Senator Churton rapped his gavel. “Order. And when may we expect Hen's arrival in Texas, Mr. Popper? On the next bus? Don't tell me he's already here, pawing our women in Lufkin or Amarillo.”
“Your guess is as good as mine, Senator. Personally, I have never clapped eyes on the man.”
“You have no knowledge of his whereabouts?”
“No direct knowledge, no, sir. There are several stories going around. I have heard that he was living on a barge in Mexico, wearing a yachting cap and selling fish bait and taking in a Saturday
corrida
now and then and quoting Virgil at the drop of a hat. Another story has him dead, with his remains, a half pint of gray ashes, in the custody of his former wife, the former Lady Hen, who is now Señora Goma y Goma of Veracruz. Another one has it that his acolytes in Cuernavaca have preserved his body in a crock of Maltese honey.”
“His entire body?”
“Yes, sir.”
“That must be some jug.”
“His entire body, intact, except for the lapis lazuli eyeballs in his eye sockets, forever staring but seeing nothing in that golden haze. I have also heard that he is in Cuernavaca in a deep trance of some two or three years' standing, and I have heard that he is not in a trance but is living alone in a small downtown hotel in Monterrey, wearing a beret, calling himself Principato and claiming to be five hundred years old. They say he looks six hundred, with his body all dried up from the desert air. They say he's all head now like a catfish and just tapers away to nothing. These are some of the rumors I have heard.”
“Somewhere in Mexico quoting Virgil, if alive. Not much to go on.”
“No, sir.”
“Still, as long as he stays there. Does he intend to remain there in his Mexican lair, Mr. Popper?”
“As far as I know. If we can speak of the lair of a Hen.”
“You mention rumors. Tell me this, if you can. What perverse joy does this man Jimmerson get from starting rumors? Rumors or hoaxes that raise hopes, so soon to be cruelly dashed. What are we to think of such a man?”

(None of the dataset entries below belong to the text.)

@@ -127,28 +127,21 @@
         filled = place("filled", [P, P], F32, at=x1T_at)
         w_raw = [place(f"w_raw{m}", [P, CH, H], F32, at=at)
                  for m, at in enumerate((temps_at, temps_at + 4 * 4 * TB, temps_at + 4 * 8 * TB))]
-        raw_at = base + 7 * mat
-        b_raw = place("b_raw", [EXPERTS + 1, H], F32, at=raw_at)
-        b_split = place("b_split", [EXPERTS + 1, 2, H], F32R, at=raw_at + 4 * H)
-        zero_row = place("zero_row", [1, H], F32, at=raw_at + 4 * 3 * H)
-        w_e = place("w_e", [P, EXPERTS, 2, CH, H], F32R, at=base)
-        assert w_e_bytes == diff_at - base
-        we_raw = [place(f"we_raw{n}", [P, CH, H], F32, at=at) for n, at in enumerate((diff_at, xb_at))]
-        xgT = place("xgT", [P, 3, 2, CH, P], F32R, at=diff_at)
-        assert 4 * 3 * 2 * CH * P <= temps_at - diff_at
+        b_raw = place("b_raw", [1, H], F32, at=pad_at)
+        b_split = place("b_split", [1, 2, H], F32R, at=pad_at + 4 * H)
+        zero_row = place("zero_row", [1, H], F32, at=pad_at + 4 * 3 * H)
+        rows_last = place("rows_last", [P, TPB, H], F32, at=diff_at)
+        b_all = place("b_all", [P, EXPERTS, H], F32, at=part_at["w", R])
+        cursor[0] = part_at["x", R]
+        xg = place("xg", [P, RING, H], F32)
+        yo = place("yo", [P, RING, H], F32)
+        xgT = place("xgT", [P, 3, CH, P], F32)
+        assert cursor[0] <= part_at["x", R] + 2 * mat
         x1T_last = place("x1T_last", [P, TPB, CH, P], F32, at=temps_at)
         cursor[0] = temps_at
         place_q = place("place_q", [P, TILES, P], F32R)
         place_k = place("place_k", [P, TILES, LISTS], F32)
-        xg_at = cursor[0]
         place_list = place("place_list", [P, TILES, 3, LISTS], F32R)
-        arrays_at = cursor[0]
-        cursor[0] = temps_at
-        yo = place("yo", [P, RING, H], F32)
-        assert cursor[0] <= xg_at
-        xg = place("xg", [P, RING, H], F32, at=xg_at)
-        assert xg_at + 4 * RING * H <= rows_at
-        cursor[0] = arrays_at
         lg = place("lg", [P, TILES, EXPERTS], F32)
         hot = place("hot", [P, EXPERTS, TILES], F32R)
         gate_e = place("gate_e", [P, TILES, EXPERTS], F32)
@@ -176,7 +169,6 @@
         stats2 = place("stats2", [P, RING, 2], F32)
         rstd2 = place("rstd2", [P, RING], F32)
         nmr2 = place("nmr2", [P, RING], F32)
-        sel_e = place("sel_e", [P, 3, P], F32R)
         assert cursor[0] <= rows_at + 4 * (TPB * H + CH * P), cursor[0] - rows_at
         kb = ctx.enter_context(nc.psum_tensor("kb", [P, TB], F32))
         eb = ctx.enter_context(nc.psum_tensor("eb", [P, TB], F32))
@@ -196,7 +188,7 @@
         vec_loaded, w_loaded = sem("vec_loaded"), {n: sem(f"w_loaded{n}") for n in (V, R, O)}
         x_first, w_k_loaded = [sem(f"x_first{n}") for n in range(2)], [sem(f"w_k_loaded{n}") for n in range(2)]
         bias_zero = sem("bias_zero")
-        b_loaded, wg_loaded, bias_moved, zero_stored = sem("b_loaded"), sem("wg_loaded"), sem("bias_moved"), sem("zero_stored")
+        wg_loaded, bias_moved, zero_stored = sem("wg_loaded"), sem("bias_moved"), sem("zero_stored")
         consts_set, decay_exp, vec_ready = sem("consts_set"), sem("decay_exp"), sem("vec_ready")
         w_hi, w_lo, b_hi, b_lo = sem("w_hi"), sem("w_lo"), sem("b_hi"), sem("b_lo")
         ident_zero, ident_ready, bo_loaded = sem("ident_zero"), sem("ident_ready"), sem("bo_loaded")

“I don't understand the question.”
“Let me be specific then. The fifty-dollar jeep. The army surplus jeep, brand-new, crated and packed in Cosmoline, to be bought for only fifty dollars if you could just find the right government agency. Didn't that story originate with Jimbo Jimmerson in late 19 and 45 in Oakland, California?”
“It didn't originate with Lamar Jimmerson.”
“And the kidney dialysis machine, to be given away to any community or church group that could collect some great number of old crumpled-up cigarette packs—wasn't that another of Jimbo's lies, first set on wing in a Seattle bar?”
“Mr. Lamar Jimmerson has never been to Seattle.”